[Records from a data collection]
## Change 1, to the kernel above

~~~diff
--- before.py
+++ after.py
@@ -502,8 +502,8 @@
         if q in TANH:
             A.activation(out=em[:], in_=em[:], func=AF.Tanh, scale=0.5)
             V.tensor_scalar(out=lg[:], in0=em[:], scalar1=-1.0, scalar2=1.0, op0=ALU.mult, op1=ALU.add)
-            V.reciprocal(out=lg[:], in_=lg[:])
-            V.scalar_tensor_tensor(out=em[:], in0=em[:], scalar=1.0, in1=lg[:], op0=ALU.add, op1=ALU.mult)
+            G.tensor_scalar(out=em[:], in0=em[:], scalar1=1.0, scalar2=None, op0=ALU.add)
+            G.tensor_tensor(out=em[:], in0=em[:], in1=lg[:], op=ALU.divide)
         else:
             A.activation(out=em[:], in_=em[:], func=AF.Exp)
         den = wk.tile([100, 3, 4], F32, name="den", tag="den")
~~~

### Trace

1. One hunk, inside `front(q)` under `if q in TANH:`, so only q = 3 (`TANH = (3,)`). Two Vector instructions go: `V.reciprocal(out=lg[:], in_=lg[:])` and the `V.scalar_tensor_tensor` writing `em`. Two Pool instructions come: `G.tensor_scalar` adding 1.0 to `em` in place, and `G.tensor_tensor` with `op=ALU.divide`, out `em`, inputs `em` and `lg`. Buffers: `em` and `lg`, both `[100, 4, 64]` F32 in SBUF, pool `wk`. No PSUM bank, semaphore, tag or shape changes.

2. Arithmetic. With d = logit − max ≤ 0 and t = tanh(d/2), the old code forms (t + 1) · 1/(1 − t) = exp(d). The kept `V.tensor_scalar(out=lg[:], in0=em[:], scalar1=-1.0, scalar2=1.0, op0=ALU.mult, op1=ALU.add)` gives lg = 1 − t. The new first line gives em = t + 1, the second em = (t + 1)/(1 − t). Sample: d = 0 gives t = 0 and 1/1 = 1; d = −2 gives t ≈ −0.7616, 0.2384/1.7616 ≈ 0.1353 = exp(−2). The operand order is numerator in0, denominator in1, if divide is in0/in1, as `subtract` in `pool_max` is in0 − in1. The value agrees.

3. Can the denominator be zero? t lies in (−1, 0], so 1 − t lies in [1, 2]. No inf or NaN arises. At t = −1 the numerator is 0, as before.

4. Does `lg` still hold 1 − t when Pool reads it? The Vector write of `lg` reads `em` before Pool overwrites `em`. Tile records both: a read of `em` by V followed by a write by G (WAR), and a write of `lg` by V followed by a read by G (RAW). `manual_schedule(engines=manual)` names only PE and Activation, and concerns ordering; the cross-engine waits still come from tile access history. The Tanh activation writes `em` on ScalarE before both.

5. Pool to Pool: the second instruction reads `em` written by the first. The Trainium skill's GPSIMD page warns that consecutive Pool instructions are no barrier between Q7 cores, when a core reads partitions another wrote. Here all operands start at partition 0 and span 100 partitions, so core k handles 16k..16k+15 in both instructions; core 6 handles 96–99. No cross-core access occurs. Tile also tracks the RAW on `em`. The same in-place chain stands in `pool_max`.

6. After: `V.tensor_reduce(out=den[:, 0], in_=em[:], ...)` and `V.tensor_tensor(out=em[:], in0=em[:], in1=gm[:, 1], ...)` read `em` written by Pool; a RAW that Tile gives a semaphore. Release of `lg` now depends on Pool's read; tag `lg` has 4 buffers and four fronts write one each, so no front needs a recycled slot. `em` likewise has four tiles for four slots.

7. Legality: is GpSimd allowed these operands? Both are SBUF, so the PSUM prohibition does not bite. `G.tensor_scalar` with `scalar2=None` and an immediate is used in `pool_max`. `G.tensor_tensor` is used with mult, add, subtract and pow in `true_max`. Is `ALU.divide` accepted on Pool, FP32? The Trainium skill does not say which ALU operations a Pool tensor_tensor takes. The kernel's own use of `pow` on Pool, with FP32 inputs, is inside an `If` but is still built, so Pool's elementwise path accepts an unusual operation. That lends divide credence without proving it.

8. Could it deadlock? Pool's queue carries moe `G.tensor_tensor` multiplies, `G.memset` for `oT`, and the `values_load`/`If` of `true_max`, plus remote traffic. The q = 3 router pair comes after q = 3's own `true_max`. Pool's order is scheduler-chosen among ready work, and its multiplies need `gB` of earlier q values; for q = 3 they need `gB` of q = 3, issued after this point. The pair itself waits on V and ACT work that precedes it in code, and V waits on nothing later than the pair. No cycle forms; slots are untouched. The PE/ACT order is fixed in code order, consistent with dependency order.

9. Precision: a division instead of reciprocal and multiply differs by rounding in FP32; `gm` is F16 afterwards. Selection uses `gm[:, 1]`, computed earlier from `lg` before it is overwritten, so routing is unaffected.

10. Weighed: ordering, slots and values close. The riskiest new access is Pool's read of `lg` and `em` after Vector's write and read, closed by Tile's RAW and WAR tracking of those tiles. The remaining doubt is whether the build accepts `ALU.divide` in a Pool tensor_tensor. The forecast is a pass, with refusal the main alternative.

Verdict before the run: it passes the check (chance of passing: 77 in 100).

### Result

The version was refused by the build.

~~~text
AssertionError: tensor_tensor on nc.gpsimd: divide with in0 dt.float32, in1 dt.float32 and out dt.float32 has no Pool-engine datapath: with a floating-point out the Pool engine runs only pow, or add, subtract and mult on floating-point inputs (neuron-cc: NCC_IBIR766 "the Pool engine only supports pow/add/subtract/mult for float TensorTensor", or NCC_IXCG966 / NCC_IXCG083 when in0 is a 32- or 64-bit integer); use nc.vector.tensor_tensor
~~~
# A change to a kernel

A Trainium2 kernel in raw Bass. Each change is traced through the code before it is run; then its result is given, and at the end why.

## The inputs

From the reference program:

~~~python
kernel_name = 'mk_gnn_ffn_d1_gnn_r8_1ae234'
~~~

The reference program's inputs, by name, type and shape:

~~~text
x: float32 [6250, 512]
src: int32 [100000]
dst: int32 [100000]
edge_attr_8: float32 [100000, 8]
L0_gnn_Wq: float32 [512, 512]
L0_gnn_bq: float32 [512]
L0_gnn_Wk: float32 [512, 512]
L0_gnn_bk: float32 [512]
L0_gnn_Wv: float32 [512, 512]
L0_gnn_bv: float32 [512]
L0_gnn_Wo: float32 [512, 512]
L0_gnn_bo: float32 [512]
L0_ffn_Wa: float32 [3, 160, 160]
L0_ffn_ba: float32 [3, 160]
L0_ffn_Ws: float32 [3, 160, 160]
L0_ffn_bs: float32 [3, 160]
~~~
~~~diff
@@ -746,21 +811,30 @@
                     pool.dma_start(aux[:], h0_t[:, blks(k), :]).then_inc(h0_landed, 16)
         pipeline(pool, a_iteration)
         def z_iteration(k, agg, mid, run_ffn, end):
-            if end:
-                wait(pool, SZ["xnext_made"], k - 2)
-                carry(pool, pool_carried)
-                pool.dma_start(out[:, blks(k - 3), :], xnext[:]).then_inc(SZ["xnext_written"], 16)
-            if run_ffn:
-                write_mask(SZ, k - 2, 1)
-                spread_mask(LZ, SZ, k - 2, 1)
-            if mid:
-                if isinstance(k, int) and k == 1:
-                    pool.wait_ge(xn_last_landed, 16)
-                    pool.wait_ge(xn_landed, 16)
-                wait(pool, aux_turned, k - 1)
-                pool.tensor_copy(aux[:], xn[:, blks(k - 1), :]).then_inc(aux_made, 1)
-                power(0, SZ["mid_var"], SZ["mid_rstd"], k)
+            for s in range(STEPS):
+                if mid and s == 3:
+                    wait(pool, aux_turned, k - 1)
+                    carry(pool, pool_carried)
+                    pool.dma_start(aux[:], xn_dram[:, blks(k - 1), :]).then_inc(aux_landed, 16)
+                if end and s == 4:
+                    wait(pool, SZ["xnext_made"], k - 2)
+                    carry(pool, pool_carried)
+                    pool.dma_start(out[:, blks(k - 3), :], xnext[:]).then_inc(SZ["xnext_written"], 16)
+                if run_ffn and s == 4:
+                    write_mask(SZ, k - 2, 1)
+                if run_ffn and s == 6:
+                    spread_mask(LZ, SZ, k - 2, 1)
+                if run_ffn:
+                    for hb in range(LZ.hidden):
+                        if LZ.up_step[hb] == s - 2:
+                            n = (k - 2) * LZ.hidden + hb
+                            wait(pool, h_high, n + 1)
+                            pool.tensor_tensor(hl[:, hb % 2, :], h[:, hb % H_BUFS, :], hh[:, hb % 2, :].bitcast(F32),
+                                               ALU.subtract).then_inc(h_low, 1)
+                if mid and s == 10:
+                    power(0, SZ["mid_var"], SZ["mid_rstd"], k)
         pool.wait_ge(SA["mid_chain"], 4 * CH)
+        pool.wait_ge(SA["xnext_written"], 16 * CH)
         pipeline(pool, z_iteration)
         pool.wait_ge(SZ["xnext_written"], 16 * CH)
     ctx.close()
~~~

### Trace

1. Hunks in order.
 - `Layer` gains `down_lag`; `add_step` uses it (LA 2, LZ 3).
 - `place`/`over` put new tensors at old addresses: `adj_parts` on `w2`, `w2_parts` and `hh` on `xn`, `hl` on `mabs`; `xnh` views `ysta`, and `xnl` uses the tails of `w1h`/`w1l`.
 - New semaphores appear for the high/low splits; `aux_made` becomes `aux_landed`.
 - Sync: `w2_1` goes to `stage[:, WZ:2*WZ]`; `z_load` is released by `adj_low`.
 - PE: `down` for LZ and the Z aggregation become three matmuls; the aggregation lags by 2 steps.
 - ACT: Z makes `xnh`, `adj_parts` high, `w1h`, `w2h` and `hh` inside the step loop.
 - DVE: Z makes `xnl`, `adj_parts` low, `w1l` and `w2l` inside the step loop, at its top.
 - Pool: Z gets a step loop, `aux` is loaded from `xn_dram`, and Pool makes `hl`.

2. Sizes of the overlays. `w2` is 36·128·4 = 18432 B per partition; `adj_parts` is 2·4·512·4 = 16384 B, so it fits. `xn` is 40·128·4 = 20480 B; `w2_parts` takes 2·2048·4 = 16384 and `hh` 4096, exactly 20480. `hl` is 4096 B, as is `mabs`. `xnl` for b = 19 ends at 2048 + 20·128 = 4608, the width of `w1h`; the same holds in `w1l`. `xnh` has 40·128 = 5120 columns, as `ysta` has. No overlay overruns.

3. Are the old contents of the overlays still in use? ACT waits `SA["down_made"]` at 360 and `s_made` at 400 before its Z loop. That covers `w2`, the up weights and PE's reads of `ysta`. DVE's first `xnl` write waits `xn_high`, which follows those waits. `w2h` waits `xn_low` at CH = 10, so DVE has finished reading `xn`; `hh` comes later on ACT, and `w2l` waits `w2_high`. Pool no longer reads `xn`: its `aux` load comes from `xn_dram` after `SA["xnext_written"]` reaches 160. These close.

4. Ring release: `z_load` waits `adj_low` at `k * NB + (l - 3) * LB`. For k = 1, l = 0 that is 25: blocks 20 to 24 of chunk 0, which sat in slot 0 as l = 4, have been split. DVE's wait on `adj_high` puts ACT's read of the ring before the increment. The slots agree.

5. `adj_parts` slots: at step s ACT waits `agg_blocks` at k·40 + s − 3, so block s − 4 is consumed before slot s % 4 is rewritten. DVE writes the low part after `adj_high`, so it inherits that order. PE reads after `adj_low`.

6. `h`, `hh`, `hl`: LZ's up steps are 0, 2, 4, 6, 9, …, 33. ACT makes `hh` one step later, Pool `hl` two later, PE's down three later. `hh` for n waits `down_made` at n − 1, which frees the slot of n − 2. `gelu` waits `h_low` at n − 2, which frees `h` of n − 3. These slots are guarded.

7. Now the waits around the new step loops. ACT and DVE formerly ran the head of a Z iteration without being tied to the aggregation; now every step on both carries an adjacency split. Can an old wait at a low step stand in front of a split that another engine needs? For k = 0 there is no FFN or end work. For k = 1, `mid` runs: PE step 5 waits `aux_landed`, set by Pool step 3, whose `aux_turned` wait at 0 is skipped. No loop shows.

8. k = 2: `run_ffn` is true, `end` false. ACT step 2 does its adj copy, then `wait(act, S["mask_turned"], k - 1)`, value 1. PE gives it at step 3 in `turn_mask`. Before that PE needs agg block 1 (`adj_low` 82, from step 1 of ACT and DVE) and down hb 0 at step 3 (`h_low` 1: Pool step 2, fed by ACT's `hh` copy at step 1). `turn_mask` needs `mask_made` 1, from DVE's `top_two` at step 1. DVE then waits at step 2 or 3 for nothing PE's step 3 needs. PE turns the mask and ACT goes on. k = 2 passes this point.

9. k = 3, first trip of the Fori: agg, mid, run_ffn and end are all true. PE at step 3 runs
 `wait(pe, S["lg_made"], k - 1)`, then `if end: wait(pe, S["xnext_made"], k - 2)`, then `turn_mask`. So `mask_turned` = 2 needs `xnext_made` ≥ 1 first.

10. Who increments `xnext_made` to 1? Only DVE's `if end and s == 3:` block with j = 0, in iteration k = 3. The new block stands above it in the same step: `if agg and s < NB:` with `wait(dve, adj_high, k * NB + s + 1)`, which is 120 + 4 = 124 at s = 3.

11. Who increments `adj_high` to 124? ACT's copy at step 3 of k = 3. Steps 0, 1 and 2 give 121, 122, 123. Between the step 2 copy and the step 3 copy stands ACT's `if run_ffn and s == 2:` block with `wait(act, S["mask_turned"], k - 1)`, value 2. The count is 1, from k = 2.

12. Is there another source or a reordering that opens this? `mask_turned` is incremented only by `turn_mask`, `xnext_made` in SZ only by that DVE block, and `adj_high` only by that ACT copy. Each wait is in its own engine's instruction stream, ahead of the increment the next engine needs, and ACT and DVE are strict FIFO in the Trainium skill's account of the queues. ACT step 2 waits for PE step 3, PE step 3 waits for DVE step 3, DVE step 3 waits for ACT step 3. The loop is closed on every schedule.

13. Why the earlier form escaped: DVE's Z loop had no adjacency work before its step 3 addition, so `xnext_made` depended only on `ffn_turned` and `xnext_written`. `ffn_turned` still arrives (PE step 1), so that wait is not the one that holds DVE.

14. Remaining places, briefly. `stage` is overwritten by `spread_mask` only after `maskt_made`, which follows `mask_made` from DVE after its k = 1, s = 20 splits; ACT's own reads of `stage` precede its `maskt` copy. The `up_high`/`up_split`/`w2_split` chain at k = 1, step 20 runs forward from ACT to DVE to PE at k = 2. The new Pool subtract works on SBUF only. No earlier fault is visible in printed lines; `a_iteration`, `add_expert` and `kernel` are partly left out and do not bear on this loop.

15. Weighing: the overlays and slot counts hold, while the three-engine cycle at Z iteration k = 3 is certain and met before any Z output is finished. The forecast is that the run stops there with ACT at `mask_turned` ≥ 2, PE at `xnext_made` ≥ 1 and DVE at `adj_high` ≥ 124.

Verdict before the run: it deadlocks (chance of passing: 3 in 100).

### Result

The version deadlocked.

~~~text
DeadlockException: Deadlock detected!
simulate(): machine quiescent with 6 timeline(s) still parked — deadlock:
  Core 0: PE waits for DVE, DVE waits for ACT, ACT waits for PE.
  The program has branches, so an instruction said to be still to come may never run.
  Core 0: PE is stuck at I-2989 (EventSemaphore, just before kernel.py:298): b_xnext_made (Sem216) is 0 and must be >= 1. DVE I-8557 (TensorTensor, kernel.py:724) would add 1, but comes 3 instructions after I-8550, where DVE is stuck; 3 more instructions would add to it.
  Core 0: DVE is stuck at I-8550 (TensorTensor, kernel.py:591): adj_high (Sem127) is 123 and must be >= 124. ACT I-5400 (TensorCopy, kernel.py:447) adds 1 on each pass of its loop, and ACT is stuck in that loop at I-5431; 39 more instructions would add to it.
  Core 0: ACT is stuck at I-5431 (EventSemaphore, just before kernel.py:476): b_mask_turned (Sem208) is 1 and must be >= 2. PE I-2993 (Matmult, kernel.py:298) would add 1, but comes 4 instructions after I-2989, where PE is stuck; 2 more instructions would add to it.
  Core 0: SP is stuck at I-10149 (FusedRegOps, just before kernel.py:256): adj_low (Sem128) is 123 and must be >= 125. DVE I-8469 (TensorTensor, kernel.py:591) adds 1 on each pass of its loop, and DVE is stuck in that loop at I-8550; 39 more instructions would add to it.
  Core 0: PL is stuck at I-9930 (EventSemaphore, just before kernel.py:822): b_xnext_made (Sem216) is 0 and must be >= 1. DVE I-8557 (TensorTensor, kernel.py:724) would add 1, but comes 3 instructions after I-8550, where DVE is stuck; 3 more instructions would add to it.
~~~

__Brief__.
Take the lines above from the one containing "14. Remaining places, briefly." down to the one containing "Core 0: DVE", and transcribe them exactly, both ends included.

__Final answer__.
14. Remaining places, briefly. `stage` is overwritten by `spread_mask` only after `maskt_made`, which follows `mask_made` from DVE after its k = 1, s = 20 splits; ACT's own reads of `stage` precede its `maskt` copy. The `up_high`/`up_split`/`w2_split` chain at k = 1, step 20 runs forward from ACT to DVE to PE at k = 2. The new Pool subtract works on SBUF only. No earlier fault is visible in printed lines; `a_iteration`, `add_expert` and `kernel` are partly left out and do not bear on this loop.

15. Weighing: the overlays and slot counts hold, while the three-engine cycle at Z iteration k = 3 is certain and met before any Z output is finished. The forecast is that the run stops there with ACT at `mask_turned` ≥ 2, PE at `xnext_made` ≥ 1 and DVE at `adj_high` ≥ 124.

Verdict before the run: it deadlocks (chance of passing: 3 in 100).

### Result

The version deadlocked.

~~~text
DeadlockException: Deadlock detected!
simulate(): machine quiescent with 6 timeline(s) still parked — deadlock:
  Core 0: PE waits for DVE, DVE waits for ACT, ACT waits for PE.
  The program has branches, so an instruction said to be still to come may never run.
  Core 0: PE is stuck at I-2989 (EventSemaphore, just before kernel.py:298): b_xnext_made (Sem216) is 0 and must be >= 1. DVE I-8557 (TensorTensor, kernel.py:724) would add 1, but comes 3 instructions after I-8550, where DVE is stuck; 3 more instructions would add to it.
  Core 0: DVE is stuck at I-8550 (TensorTensor, kernel.py:591): adj_high (Sem127) is 123 and must be >= 124. ACT I-5400 (TensorCopy, kernel.py:447) adds 1 on each pass of its loop, and ACT is stuck in that loop at I-5431; 39 more instructions would add to it.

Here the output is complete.